* Dataset records:
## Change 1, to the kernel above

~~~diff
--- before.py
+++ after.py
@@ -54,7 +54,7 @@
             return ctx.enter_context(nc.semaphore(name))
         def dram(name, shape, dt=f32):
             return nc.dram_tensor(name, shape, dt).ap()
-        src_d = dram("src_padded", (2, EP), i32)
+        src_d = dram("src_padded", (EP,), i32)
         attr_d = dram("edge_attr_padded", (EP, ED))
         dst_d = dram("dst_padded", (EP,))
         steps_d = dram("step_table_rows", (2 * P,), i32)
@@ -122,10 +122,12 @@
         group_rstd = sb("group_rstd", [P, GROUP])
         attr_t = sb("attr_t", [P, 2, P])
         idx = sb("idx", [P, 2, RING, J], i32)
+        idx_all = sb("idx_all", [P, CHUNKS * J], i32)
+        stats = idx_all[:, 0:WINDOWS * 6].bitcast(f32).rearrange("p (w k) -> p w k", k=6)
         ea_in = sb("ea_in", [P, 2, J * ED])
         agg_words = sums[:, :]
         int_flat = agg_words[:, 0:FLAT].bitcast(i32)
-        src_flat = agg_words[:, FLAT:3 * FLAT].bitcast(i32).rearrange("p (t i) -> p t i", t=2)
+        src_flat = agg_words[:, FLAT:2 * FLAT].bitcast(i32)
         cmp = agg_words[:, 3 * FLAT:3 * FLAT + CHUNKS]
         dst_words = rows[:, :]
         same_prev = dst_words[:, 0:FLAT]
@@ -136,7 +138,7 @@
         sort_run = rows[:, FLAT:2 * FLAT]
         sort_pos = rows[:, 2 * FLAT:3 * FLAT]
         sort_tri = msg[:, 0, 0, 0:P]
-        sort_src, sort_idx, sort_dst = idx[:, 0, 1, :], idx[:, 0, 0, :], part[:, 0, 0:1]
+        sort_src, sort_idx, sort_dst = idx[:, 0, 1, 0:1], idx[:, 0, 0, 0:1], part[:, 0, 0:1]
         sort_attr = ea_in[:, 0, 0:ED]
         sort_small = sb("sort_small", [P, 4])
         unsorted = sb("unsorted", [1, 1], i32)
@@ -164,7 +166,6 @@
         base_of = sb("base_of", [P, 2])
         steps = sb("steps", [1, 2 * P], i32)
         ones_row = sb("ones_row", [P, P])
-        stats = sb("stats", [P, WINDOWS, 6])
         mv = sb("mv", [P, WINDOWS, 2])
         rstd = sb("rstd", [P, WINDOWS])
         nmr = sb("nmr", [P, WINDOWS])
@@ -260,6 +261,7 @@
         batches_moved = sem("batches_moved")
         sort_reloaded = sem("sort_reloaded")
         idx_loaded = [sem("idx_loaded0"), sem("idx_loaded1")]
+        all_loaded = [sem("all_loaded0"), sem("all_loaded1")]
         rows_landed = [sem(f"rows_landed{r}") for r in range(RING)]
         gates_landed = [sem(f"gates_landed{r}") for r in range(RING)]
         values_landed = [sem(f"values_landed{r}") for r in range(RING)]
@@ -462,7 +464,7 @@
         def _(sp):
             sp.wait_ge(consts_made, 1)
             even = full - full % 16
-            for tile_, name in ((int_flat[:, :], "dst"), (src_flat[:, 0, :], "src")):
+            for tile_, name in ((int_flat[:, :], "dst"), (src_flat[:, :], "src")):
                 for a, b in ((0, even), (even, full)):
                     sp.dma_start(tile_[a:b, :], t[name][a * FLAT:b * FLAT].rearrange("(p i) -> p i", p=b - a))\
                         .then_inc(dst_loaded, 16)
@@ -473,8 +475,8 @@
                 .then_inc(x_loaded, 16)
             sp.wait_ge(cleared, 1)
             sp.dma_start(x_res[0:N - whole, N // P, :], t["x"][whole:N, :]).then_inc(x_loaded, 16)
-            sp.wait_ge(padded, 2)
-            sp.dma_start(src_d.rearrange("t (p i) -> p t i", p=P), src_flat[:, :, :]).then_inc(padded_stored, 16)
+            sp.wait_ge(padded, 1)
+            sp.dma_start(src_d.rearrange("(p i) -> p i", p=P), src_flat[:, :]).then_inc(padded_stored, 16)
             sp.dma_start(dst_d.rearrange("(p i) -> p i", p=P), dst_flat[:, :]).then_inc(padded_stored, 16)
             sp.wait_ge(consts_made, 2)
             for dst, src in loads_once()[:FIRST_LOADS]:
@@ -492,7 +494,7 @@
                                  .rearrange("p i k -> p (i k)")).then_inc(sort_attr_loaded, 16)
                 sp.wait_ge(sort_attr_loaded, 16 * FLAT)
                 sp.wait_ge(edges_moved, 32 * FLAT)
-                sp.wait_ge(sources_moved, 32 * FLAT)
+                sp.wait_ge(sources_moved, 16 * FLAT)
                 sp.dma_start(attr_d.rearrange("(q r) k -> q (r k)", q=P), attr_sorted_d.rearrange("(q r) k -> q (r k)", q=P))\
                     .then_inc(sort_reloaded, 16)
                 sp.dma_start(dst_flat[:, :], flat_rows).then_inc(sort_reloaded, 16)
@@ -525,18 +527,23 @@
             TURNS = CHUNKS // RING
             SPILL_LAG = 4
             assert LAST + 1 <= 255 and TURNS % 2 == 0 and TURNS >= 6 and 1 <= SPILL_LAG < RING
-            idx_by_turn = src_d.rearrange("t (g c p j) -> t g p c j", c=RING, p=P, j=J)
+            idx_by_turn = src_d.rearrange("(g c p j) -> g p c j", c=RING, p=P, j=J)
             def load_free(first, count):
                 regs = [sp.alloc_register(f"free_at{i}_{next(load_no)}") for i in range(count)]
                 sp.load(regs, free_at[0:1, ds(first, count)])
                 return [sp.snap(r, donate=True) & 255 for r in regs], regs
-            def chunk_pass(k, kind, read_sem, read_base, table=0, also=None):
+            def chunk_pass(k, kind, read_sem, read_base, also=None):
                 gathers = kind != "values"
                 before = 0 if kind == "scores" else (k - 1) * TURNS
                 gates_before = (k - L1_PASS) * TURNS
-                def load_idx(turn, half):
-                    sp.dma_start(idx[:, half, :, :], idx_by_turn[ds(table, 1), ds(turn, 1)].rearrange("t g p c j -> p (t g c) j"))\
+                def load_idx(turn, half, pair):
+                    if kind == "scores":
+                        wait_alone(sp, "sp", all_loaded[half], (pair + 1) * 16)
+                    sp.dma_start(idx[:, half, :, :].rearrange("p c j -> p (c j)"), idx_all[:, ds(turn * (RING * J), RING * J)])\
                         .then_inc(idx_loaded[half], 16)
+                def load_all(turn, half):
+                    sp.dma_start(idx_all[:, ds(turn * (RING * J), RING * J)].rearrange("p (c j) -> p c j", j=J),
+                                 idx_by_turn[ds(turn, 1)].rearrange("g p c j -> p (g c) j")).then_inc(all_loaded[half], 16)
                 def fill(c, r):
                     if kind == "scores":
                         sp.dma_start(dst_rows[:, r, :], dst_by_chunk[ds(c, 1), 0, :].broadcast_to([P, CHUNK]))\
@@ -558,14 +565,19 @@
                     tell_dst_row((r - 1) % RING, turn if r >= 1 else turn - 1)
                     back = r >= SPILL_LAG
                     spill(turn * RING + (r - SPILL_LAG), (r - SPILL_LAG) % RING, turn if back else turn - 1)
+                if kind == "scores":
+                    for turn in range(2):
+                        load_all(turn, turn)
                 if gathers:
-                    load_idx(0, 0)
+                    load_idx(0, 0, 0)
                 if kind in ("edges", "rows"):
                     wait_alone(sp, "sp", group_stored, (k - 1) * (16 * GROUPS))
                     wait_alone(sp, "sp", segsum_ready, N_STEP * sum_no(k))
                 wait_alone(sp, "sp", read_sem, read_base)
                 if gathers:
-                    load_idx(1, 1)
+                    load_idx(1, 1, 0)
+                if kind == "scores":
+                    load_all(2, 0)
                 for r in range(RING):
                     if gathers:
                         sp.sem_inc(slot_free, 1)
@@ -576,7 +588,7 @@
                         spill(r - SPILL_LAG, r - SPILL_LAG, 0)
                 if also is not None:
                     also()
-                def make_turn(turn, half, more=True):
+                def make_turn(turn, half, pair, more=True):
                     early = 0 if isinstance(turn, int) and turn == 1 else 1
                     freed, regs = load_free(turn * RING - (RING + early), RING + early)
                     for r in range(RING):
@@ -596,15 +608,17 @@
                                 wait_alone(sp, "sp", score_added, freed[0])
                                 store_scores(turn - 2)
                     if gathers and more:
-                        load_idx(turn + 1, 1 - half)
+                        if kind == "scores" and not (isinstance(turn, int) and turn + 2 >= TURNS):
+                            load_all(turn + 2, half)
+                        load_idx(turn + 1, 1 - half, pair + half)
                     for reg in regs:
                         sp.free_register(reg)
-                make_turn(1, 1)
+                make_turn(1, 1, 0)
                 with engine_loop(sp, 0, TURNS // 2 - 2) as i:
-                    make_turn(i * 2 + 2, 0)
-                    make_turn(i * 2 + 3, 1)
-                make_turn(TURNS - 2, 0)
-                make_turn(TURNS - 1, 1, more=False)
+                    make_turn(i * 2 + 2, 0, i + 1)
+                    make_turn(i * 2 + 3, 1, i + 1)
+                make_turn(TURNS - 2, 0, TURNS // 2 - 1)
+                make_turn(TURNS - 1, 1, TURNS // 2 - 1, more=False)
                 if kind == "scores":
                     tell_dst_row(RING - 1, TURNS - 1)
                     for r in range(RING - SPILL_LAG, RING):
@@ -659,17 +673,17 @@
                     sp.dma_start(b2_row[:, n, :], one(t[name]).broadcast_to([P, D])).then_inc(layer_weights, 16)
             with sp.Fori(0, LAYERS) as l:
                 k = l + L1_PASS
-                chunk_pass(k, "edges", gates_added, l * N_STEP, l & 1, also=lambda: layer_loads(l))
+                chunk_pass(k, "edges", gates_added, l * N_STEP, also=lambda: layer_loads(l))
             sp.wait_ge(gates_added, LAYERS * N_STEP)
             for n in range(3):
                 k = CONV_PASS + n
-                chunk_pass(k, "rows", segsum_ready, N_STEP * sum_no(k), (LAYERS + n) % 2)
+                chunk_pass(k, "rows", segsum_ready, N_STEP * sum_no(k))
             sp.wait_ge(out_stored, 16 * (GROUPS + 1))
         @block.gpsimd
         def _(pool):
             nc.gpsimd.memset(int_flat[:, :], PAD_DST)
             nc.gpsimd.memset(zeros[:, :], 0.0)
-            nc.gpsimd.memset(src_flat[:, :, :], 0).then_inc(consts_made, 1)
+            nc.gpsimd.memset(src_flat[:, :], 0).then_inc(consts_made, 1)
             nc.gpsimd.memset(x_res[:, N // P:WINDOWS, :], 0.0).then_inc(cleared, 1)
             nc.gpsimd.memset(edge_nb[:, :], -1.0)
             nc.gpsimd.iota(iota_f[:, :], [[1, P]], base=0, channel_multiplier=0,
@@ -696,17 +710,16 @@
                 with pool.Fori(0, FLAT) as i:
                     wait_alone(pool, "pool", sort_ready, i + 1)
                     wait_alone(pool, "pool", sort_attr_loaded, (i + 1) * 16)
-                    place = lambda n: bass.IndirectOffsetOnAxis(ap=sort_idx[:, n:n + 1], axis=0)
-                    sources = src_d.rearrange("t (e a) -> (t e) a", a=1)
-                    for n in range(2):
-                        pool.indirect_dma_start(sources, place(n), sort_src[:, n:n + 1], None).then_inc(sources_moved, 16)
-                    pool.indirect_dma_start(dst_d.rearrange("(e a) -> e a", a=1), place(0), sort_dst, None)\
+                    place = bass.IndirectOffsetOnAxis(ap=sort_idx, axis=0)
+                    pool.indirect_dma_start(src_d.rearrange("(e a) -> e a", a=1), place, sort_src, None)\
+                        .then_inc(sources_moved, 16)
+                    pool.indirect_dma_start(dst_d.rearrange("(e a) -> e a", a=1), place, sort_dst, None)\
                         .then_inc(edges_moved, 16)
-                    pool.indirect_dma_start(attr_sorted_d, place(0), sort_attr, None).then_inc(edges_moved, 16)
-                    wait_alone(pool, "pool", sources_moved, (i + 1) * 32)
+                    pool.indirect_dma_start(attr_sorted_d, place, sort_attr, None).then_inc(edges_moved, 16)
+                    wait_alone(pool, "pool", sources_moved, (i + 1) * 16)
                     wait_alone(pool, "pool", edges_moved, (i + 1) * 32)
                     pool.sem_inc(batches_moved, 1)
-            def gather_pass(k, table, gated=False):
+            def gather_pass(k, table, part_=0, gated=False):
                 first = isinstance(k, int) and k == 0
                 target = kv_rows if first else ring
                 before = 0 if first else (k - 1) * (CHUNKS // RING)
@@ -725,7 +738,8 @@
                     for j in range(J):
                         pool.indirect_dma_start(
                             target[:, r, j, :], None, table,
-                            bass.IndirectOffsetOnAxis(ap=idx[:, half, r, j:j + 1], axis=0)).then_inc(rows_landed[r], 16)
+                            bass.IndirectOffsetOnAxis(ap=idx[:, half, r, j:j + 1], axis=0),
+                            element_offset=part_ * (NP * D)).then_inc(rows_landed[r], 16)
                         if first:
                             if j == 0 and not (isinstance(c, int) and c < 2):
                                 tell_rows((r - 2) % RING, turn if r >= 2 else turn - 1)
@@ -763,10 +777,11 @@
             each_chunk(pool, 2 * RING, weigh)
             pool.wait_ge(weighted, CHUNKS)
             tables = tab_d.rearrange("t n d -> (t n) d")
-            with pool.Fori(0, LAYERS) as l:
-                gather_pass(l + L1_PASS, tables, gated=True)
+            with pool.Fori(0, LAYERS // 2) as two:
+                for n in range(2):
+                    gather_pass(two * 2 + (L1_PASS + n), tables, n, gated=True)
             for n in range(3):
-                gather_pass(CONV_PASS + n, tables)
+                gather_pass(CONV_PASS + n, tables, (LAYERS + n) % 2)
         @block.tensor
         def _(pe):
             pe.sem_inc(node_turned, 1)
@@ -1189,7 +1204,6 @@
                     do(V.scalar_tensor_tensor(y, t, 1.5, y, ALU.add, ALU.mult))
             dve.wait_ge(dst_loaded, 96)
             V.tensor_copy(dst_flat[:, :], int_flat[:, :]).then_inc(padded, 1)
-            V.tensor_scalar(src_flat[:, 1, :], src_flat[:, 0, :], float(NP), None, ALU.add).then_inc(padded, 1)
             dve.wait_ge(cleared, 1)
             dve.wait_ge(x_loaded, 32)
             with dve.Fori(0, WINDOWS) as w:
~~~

* What the task asks: Give back exactly the lines above, from the line containing "0:1], part[:, 0, 0:1]" through the line containing "even = full - full % 16", with both end lines and nothing more.

* Exercise result:
+        sort_src, sort_idx, sort_dst = idx[:, 0, 1, 0:1], idx[:, 0, 0, 0:1], part[:, 0, 0:1]
         sort_attr = ea_in[:, 0, 0:ED]
         sort_small = sb("sort_small", [P, 4])
         unsorted = sb("unsorted", [1, 1], i32)
@@ -164,7 +166,6 @@
         base_of = sb("base_of", [P, 2])
         steps = sb("steps", [1, 2 * P], i32)
         ones_row = sb("ones_row", [P, P])
-        stats = sb("stats", [P, WINDOWS, 6])
         mv = sb("mv", [P, WINDOWS, 2])
         rstd = sb("rstd", [P, WINDOWS])
         nmr = sb("nmr", [P, WINDOWS])
@@ -260,6 +261,7 @@
         batches_moved = sem("batches_moved")
         sort_reloaded = sem("sort_reloaded")
         idx_loaded = [sem("idx_loaded0"), sem("idx_loaded1")]
+        all_loaded = [sem("all_loaded0"), sem("all_loaded1")]
         rows_landed = [sem(f"rows_landed{r}") for r in range(RING)]
         gates_landed = [sem(f"gates_landed{r}") for r in range(RING)]
         values_landed = [sem(f"values_landed{r}") for r in range(RING)]
@@ -462,7 +464,7 @@
         def _(sp):
             sp.wait_ge(consts_made, 1)
             even = full - full % 16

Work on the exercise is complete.